Esse sentido de revolta íntima e de amor patriótico era muito mais do que gauchismo? Não, isso surgiu depois. Realmente, não havia preocupação de exaltação regional, mas sim fixação regional, vale dizer, nós somos assim, vestimos assim, cantamos deste modo, vivemos assim, falamos descansado porque temos herança. Agora, se vocês quiserem entender melhor nossas heranças, temos que nos restringir àquilo que nossos antepassados gaúchos nos passaram. Tanto é verdadeiro que aí começou a surgir o 35 – Centro de Tradições e o Lalau Miranda, em seguida. Quando fomos registrar a sigla CTG não houve a possibilidade, pois não existia isso. Nem patrão, sota-capataz, invernada, nada disso fazia parte da sociedade civil da época. Hoje não. Você vai numa solenidade cívica ou de importância e dizem: Aqui está o patrão, o coordenador da região. Quer dizer, nós já trouxemos uma contribuição à cultura linguística e representativa da sociedade brasileira.

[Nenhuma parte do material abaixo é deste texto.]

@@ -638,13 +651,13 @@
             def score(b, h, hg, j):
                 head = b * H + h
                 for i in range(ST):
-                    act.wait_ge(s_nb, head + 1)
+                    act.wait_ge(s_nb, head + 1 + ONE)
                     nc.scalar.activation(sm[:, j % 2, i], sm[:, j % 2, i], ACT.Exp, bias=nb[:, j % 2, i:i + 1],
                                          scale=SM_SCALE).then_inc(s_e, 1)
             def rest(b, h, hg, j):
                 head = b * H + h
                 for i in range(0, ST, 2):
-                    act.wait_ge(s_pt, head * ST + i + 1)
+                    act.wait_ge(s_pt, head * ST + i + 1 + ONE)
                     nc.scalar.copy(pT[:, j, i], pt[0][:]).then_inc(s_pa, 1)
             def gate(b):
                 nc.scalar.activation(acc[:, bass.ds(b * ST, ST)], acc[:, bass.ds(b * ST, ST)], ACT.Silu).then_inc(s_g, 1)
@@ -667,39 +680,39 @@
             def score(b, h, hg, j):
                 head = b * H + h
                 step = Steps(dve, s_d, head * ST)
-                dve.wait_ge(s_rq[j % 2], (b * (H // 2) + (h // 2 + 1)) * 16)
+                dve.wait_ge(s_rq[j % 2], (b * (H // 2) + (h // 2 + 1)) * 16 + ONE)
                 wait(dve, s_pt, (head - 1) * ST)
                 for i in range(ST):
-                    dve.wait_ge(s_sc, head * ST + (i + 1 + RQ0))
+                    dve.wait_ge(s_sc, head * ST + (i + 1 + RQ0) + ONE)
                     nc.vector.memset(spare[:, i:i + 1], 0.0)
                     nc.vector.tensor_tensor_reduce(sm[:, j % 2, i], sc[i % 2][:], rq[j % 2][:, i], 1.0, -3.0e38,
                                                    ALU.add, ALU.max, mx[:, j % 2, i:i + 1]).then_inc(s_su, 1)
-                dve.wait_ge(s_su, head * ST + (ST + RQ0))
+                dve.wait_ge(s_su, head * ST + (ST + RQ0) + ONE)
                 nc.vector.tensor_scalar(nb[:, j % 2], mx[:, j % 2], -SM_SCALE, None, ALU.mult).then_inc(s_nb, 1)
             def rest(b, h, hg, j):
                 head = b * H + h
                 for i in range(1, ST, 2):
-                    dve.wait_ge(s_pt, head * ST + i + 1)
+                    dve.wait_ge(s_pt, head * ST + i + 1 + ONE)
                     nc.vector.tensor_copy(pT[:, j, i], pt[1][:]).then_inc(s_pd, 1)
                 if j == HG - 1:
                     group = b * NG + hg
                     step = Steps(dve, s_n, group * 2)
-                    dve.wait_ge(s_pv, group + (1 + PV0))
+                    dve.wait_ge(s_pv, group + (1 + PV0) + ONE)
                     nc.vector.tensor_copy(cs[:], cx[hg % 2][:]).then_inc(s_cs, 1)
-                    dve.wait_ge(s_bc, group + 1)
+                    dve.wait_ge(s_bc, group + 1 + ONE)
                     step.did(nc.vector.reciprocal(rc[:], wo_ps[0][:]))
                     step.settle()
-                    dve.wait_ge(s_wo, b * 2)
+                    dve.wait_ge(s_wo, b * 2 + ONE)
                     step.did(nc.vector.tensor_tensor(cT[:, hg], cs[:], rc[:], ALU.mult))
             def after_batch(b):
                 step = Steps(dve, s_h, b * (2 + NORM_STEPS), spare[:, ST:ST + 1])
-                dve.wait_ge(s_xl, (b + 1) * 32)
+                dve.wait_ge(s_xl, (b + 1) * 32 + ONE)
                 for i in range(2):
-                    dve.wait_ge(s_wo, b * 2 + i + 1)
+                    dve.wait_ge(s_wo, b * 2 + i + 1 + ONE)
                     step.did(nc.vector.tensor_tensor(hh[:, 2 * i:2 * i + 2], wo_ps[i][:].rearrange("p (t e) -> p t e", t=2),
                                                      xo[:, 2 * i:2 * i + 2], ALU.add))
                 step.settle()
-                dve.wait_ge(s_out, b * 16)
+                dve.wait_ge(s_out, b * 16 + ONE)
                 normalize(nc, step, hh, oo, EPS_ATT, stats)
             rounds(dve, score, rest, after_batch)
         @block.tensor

E o trabalho de resgatar músicas e danças que estavam perdidas? Em 1949, quando voltamos do Uruguai, onde fomos representar o Rio Grande do Sul e o Brasil no Dia de La Tradicción, eles ficaram surpresos pela maneira com que nos manifestamos e pela indumentária. Diziam: "Pero Usteds son semellantes a nosotros!" Eles nem admitiam que no Rio Grande do Sul e no Brasil tivessem gaúchos. Então, mostramos tudo nas encilhas, declamação, cantigas. "?Y sus bailes? ?Qué bailam Usteds?". Não tínhamos resposta, a não ser que xote e rancheira era o que dançávamos... Mas eles queriam os temas do nosso folclore, as coreografias, os sapateados, as dançadas, etc. E quando voltamos de lá, verificamos que não era possível que o Uruguai e a Argentina tivessem tão rico repertório coreográfico e nós, no Rio Grande do Sul, no Brasil, nada. Então, eu e o Barbosa Lessa nos dispusemos a ir de rincão em rincão, na fonte, no gomo da taquara, como eu chamo, para ver, ouvir, olhar, escutar e aprender, não só as roupas, não só as danças, não só os cantos, mas também os motivos populares, religiosos, e que fazem parte da cultura. E isso resultou no livro Festas, bailes, música e religiosidade rural, onde estão as cavalhadas, os aspectos ligados à religiosidade do homem gaúcho, que até agora é pouco exaltada, inacessível e demonstrada.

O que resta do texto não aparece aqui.